ZGZ, besos de cierzo como un kalashnikov

La diáspora zaragozana, los que se van, llevan dentro la ciudad. Mientras estuvieron dijeron probablemente ” Zaragoza es una puta de mierda” y luego siempre vuelven con cariño y son más zgzfilos que cualquiera. Y los que se quedan al irse piensan tú también “eras” Zaragoza y ahora nos dejas, menuda puta mierda. Esto viene a colación de los comentarios leídos a raíz del fallecimiento del escritor e intelectual zaragozano Félix Romeo (con 43 años, que triste). Se desesperaba seguramente por los que se fueron maldiciendo su ciudad quizás por falta de oportunidades, pero también sabiendo del enorme potencial de todo tipo de sus gentes. Se necesitan más agitadores de la Cultura, para que Zaragoza no sea contemplado a veces como un frasco de melocotones hérmetico azuzado por el viento. Si abres la tapa de Zaragoza verás que no tiene que envidiar nada otros lugares más publicitados.
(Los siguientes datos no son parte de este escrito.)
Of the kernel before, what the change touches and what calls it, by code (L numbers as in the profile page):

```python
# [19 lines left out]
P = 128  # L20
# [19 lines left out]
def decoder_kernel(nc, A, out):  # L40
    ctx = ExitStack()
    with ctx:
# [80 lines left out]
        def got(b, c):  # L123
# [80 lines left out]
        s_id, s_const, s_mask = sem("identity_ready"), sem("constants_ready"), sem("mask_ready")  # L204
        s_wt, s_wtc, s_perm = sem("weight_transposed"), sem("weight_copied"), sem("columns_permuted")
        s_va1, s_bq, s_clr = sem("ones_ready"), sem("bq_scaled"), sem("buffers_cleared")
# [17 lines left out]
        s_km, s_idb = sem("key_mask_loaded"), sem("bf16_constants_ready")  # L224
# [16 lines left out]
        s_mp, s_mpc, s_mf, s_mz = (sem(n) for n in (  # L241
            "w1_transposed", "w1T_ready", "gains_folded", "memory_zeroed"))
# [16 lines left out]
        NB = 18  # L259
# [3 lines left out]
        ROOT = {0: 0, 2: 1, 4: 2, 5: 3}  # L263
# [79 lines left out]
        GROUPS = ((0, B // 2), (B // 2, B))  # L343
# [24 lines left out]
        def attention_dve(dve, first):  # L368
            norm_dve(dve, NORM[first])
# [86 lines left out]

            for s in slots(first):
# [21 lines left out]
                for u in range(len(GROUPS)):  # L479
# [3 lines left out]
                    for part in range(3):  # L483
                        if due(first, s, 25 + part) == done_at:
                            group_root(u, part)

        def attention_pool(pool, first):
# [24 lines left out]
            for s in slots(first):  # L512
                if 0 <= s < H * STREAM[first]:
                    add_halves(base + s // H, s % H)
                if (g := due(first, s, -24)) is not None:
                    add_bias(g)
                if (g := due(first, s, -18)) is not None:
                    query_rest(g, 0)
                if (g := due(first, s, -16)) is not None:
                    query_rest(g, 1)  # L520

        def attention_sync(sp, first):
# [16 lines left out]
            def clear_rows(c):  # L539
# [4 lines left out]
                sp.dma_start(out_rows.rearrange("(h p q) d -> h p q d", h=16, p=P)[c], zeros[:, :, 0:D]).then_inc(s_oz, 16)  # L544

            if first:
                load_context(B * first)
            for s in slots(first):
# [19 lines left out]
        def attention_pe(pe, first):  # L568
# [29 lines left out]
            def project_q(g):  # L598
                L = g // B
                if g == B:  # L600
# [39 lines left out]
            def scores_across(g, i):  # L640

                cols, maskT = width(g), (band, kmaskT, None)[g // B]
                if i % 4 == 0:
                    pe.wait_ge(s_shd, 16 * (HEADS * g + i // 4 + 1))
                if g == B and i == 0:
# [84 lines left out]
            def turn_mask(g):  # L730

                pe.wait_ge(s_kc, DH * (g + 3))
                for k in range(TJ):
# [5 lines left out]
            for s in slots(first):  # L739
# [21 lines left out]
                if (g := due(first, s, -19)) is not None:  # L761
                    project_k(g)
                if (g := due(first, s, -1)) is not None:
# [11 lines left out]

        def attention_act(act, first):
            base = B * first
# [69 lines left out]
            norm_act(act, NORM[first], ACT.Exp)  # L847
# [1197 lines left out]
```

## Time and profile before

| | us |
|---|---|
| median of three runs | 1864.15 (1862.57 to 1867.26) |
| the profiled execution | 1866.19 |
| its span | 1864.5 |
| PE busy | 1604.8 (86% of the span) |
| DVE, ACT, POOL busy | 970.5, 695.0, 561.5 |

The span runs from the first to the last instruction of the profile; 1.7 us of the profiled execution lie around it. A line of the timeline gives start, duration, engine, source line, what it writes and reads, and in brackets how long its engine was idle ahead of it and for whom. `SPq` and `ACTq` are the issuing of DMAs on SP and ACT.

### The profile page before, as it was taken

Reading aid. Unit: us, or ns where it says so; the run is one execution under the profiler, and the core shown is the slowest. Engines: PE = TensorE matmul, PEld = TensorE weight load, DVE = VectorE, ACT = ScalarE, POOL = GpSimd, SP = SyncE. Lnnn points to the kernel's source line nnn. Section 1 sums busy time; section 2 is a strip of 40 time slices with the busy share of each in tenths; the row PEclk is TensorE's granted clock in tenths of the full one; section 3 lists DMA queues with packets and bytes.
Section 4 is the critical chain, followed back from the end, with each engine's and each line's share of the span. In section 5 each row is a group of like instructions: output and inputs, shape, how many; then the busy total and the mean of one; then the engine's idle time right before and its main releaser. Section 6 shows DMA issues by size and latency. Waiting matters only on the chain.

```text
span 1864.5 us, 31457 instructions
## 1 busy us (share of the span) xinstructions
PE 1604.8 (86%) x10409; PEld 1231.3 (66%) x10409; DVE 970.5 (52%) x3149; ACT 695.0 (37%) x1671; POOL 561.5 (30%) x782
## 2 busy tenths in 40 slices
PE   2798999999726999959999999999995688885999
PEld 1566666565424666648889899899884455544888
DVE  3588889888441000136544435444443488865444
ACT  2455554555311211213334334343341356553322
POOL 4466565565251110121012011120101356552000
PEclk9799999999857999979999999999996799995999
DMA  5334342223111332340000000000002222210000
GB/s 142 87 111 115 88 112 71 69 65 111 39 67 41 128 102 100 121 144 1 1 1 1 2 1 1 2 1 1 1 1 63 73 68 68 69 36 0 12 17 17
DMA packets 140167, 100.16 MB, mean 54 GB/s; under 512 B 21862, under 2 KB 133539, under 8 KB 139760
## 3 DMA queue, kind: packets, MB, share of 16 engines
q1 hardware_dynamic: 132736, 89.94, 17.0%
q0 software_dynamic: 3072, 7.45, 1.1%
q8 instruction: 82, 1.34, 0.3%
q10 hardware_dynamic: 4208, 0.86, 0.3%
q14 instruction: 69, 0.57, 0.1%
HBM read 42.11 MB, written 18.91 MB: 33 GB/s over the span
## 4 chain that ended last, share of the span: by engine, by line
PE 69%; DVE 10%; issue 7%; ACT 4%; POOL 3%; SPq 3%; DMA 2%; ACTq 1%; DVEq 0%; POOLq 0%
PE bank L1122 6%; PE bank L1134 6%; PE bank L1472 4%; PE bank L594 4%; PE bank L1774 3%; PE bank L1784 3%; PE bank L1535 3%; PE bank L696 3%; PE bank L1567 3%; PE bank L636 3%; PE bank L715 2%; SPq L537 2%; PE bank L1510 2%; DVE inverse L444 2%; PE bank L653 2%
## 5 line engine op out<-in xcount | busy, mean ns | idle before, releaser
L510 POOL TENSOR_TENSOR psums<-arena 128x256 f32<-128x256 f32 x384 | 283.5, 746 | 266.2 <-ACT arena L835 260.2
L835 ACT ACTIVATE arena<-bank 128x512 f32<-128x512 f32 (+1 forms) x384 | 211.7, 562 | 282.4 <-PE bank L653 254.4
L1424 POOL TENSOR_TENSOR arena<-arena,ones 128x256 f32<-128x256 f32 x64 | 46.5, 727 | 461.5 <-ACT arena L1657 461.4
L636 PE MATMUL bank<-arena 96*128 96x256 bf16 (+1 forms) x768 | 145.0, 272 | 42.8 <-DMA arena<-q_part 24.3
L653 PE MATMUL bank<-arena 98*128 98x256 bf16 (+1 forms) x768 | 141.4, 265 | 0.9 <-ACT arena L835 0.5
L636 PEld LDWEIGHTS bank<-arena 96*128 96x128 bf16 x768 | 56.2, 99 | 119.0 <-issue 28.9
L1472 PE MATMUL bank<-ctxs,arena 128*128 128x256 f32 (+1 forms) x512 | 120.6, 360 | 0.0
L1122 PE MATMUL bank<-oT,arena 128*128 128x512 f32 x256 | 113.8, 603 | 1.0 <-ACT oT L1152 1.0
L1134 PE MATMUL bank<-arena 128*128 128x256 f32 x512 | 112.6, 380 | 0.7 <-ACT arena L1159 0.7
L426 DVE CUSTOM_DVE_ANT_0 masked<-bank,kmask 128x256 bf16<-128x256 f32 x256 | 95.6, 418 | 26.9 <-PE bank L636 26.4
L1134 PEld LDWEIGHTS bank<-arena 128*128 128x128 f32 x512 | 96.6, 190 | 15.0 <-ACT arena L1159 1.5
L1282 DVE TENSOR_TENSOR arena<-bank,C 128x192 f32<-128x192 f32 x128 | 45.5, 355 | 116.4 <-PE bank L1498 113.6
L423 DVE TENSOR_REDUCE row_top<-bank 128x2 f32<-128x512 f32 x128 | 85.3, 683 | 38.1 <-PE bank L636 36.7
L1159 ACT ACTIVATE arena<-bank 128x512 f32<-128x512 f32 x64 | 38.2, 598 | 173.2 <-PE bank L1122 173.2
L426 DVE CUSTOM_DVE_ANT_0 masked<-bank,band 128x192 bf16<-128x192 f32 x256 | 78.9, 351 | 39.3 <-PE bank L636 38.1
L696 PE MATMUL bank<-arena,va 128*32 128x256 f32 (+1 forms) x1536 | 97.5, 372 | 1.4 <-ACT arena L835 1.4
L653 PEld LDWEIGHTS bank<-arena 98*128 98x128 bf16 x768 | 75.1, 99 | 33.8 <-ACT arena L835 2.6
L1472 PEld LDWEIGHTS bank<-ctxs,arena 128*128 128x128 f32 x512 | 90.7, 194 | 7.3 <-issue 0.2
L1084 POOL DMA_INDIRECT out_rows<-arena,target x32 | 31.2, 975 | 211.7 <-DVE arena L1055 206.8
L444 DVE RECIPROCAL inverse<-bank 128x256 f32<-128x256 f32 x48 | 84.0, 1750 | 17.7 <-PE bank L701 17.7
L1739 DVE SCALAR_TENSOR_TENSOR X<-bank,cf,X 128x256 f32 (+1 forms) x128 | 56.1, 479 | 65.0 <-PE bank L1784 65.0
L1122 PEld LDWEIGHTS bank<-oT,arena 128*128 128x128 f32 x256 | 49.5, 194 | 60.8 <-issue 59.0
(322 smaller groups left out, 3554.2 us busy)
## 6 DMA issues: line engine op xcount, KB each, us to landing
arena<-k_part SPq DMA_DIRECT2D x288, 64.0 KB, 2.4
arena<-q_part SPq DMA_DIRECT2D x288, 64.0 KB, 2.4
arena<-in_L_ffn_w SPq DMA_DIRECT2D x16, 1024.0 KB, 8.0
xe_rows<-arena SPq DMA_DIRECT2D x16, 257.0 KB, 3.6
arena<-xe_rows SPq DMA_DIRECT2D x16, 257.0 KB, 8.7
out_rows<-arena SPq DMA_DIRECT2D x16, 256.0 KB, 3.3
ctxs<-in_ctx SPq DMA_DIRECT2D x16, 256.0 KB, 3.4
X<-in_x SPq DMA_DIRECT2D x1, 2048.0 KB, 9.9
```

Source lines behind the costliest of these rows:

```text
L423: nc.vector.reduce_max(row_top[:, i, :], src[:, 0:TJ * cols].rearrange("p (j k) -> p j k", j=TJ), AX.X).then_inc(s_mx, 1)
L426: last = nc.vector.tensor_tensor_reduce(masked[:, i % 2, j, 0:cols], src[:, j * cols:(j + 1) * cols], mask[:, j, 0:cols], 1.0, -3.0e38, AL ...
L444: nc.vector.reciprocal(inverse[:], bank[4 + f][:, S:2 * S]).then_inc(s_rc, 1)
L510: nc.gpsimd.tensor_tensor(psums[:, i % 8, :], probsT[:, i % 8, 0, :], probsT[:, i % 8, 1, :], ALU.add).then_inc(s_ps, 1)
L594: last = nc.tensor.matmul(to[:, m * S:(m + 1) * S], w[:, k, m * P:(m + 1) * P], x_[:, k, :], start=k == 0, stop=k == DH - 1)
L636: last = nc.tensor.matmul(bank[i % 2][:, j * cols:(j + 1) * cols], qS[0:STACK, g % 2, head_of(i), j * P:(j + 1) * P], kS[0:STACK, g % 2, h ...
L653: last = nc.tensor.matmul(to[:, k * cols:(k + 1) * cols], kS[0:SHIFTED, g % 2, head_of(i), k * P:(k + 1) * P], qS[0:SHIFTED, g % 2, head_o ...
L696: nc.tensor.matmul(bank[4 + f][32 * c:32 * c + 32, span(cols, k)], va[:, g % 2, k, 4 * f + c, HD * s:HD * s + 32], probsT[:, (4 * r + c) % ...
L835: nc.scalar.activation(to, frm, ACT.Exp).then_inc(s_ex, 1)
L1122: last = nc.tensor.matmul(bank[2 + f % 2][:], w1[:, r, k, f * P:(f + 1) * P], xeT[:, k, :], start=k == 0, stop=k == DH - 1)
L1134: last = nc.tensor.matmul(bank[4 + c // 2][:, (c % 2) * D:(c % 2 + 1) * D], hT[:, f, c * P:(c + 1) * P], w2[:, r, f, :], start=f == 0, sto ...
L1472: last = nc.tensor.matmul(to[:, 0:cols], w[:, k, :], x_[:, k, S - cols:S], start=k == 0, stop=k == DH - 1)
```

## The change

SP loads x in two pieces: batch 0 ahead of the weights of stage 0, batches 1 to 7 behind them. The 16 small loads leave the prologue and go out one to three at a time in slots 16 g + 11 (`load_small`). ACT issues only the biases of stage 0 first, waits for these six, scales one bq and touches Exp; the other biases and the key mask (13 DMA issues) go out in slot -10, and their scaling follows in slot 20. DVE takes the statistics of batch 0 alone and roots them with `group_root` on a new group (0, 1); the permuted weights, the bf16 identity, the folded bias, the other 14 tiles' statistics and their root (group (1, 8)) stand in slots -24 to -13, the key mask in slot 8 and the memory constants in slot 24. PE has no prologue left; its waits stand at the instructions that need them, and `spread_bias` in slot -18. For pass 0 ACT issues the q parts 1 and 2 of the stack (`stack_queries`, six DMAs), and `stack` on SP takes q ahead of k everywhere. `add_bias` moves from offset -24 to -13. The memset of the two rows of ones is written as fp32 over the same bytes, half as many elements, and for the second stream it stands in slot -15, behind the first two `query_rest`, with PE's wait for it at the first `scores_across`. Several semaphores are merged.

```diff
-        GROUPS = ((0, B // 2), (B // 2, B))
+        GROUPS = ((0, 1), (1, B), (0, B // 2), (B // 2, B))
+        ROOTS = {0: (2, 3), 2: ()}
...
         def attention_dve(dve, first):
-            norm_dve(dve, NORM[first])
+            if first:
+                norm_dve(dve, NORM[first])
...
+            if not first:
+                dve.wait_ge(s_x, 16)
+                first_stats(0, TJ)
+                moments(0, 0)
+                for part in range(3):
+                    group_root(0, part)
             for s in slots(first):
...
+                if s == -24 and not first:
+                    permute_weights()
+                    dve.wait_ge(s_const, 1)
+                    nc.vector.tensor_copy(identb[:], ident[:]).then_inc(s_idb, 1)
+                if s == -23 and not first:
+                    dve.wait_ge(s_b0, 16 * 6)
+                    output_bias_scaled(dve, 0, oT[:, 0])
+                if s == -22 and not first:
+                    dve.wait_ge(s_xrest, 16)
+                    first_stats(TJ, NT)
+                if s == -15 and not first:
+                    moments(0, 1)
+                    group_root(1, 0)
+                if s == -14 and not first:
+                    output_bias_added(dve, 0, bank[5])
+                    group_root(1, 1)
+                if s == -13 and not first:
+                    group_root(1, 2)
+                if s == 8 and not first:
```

Si sabes de Zaragoza podrás elaborar tu propio Mapa de Besos de Zaragoza, como Angel Petisme (“cinta Transportadora”, Ed.Hiperión)

MAPA DE BESOS

 (Ángel Petisme)

 Los besos en Zaragoza saben a quinto de Ámbar,

a coliflor de la papelera de Montañana

y al lápiz de labios de esa madame teñida

que regenta el Linares, un bar por San Vicente de Paúl.

La gramola a 50 céntimos dos canciones.

Por los labios del tiempo, besos para tocar la vida.

En el Puente de Piedra frente a la estatua del padre Boggiero,

con vistas al Club Náutico y el Pilar,

me encanta darte besos a la francesa.

A la izquierda del Club Náutico siempre imaginé

las bodegas de sangre del Ebro de Miguel Labordeta.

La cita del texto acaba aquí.